На 72 часа инкубации в культурах группы СВА одноядерных макрофагов, имевших патологические изменения в ядрах (включая наличие микроядер в клетках), было в 1,5 раза больше, чем  мононуклеарных фагоцитов в культурах группы C57BL/6. При увеличении сроков экспозиции культур перитонеальных клеток было отмечено снижение численности многоядерных фагоцитов, содержащих микроядра. Данное явление, вероятно, объясняется активизацией апоптоза фагоцитов, вследствие которого эти клетки погибают на предшествующие сроки инкубации. Достоверные межгрупповые различия по данному показателю отсутствовали.
На 72 часа экспозиции в культурах группы СВА полинуклеарных клеток, имевших патологические изменения ядра, было в 1,7 раза больше, чем в группе C57BL/6. На поздних сроках инкубации межгрупповые различия не отмечали. В культурах группы C57BL/6 наиболее часто наблюдали наличие клеток с патологическими изменениями в нескольких ядрах. У макрофагов в культурах группы СВА преимущественно находили изменения в одном ядре на все сроки инкубации. Характерно, что численность многоядерных фагоцитов в культурах группы C57BL/6 на 120 часов экспозиции было в 2,2 раза меньше, чем в группе культур СВА.

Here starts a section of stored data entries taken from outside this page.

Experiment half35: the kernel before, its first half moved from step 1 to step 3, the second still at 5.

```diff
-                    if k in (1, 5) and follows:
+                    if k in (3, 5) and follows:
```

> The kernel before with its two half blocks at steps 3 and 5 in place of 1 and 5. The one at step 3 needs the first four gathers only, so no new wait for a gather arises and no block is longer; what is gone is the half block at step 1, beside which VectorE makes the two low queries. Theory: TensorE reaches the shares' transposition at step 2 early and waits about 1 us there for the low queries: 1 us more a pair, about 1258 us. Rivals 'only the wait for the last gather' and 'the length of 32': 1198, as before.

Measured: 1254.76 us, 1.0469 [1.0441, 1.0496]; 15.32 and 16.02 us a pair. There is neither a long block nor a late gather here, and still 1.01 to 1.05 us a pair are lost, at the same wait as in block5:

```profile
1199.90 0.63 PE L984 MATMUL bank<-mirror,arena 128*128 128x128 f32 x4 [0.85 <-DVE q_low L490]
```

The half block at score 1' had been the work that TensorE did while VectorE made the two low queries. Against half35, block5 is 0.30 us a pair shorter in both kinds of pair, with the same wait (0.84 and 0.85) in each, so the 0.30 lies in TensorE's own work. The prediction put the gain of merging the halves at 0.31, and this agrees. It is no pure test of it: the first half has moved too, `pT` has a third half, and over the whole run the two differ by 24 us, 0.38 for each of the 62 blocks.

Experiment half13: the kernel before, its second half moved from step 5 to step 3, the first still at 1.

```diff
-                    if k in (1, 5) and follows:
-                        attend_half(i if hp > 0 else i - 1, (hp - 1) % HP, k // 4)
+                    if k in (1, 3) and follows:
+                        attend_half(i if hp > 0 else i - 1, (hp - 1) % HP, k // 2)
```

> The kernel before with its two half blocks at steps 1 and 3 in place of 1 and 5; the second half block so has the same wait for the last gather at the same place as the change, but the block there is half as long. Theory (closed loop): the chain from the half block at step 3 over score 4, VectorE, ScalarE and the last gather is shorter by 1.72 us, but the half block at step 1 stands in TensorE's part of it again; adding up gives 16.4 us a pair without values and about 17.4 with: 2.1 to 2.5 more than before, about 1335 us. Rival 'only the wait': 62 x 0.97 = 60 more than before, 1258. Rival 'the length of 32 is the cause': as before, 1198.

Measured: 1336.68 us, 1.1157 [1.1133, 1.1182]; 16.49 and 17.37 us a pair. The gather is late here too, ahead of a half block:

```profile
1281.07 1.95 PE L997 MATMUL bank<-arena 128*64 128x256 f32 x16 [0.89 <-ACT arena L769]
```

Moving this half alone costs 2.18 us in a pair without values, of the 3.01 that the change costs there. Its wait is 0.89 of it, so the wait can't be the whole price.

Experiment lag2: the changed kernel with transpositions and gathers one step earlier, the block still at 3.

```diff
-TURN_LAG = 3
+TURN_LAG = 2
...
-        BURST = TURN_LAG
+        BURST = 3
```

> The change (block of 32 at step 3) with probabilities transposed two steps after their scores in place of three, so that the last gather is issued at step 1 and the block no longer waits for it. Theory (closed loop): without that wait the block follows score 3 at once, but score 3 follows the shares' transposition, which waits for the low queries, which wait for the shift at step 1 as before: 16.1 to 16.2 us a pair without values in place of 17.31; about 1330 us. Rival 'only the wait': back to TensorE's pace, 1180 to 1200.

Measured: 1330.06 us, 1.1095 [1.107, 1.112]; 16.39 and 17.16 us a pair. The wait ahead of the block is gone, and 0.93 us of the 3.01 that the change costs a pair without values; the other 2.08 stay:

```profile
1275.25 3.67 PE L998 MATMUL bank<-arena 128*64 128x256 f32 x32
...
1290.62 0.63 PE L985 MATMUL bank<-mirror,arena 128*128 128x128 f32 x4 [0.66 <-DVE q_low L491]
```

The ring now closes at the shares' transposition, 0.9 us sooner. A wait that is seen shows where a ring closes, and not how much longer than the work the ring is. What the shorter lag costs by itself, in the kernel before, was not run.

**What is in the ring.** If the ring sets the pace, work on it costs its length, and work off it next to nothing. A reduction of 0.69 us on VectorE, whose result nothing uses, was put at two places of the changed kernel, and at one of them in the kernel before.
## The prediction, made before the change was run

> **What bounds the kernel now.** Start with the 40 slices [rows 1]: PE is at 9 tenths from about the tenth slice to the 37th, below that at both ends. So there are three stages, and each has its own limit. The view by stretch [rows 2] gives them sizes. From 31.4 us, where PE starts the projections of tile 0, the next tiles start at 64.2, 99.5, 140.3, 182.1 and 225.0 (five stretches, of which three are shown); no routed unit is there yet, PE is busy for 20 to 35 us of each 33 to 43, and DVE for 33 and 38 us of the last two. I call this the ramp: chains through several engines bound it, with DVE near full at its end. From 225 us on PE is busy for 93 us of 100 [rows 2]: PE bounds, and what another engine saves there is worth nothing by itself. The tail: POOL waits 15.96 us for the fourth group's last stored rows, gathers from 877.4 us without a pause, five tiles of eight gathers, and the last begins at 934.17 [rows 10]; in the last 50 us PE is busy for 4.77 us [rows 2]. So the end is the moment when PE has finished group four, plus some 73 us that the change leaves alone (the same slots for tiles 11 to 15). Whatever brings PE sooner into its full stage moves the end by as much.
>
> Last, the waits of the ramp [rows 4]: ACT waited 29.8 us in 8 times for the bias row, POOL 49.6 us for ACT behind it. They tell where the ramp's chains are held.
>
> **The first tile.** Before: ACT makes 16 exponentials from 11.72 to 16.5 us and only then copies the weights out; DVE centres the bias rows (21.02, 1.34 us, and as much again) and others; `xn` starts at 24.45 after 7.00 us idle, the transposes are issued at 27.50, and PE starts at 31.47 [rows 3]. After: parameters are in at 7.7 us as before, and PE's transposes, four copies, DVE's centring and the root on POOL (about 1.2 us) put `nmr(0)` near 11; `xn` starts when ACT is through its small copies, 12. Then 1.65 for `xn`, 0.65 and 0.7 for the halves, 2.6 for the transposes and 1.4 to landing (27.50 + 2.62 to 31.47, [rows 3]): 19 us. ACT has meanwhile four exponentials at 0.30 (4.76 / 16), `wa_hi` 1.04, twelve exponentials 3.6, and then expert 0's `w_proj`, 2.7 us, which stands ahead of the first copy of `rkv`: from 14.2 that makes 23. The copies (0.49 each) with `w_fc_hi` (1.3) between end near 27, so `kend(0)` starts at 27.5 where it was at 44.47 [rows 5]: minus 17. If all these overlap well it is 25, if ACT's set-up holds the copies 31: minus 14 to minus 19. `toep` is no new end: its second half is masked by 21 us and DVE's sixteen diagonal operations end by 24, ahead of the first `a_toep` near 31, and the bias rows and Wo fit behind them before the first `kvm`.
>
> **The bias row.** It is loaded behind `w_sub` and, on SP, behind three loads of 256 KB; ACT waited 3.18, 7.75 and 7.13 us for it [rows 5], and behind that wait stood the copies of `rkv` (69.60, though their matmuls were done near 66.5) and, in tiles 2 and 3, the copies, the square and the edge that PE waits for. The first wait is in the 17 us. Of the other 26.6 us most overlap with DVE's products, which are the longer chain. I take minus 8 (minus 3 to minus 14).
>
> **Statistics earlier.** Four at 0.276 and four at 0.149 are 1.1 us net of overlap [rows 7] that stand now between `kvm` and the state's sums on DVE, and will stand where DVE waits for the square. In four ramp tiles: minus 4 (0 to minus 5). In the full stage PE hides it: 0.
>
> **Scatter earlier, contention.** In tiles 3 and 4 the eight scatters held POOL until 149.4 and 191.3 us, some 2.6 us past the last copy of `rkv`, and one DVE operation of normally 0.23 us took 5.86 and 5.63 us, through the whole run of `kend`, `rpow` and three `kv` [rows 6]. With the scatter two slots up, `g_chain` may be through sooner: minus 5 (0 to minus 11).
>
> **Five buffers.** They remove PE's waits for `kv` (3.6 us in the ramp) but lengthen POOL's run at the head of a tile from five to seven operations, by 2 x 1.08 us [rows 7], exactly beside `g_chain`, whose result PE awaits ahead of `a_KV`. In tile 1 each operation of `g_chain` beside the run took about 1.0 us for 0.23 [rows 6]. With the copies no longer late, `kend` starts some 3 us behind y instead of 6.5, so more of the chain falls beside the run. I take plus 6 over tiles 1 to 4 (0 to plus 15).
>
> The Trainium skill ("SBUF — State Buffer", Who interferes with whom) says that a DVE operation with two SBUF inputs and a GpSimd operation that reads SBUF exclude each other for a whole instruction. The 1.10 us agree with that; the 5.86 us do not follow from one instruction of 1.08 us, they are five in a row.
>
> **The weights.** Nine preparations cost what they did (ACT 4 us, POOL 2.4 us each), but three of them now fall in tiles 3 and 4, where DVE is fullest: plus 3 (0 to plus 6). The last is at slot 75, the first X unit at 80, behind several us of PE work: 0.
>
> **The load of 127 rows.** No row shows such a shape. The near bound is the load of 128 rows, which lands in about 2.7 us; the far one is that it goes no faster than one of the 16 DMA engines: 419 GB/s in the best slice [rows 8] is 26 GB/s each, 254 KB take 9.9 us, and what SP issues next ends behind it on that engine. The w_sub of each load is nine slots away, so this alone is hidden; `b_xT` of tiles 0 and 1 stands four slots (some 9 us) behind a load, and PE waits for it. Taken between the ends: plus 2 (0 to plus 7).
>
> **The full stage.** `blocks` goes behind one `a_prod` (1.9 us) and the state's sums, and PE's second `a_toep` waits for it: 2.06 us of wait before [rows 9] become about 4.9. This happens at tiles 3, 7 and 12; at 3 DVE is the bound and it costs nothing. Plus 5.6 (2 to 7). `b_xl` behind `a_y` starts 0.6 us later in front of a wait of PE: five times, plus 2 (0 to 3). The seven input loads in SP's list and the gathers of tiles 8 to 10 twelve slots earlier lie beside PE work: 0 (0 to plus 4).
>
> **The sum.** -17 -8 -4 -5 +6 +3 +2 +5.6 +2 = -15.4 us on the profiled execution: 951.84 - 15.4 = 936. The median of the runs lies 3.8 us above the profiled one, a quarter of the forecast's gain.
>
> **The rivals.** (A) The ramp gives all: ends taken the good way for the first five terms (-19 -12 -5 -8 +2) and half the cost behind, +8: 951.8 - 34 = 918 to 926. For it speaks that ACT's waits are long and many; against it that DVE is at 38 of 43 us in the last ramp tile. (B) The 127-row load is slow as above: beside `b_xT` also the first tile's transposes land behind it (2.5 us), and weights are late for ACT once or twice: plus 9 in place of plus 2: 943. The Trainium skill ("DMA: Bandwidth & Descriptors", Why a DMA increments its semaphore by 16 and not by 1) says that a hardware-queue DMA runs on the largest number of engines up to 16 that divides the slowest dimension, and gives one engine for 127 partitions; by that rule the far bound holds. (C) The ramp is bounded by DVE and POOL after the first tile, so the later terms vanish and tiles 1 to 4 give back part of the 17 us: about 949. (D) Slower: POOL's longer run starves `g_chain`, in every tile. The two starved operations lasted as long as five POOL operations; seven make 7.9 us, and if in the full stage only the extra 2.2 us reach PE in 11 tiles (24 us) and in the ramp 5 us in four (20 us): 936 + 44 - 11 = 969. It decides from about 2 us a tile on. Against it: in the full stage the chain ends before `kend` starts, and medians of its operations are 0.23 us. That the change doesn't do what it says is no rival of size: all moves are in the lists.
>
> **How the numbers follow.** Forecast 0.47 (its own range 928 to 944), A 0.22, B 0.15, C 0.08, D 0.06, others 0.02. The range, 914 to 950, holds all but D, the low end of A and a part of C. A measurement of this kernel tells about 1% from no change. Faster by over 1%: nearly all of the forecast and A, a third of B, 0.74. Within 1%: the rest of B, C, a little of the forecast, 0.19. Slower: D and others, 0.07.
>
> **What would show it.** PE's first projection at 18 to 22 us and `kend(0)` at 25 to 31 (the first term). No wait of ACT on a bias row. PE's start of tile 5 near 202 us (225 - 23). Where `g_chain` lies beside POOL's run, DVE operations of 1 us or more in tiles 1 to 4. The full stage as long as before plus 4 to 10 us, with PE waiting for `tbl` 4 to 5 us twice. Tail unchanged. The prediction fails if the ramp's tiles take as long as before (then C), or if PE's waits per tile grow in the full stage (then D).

Таким образом, истощение концентрации питательных веществ закономерно приводило к развитию дистрофических изменений у фагоцитов в культурах группы СВА, а накопление продуктов метаболизма влекло за собой активную дегрануляцию лаброцитов в культурах группы C57BL/6 на 96 часов инкубации. Одноядерные макрофаги с признаками патологических изменений в ядрах чаще встречались в культурах группы СВА на 72 часа наблюдения. Увеличение сроков экспозиции культур вызывало нивелирование генетически детерминированных особенностей реагирования перитонеальных клеток. Полинуклеарные фагоциты в культурах группы C57BL/6 на поздних сроках экспозиции были менее устойчивы к дефициту питательных веществ и избытку продуктов метаболизма, чем многоядерные клетки в культурах группы СВА. Это подтверждалось как снижением численности макрофагов в культурах группы C57BL/6, так и увеличением частоты встречаемости патологических изменений в нескольких ядрах по сравнению с параметрами группы СВА. Количество многоядерных клеток с микроядрами снижалось при возрастании времени экспозиции культур в следствии апоптоза в обеих группах, так как эти фагоциты были менее резистентны.
Отмеченные изменения были обусловлены генетически детерминированными особенностями реагирования клеток и зависели от сроков инкубации культур. Полученные результаты могут быть использованы при моделировании очагов хронического воспаления с различным уровнем активности развития кариопатологических изменений в макрофагах, что является важным этапом на пути создания новых эффективных методов коррекции гранулематозных заболеваний.

 

Список литературы:
1. Васильев А.В., Гришко А.Н. Аспекты эпидемиологии // Внелёгочный туберкулёз. СПб., 2000. – С.11-33.
2. Ильин Д.А., Архипов С.А Сравнительная оценка функциональной и интегративной активности макрофагов и лаброцитов в генотипически различных культурах перитонеальных клеток // VII всероссийская конференция по патологии клетки. Москва, 2005. – С. 56 – 57.
3. Moore F.R., Urda G.A., Krishna G., Theiss J.C. An in vivo/in vitro method for assessing micronucleus and chromosome aberration induction in rat bone marrow and spleen. 1. Studies with cyclophosphamide // Mutat. Res. - 1995. - V. 335. - № 2. - Р. 191-199.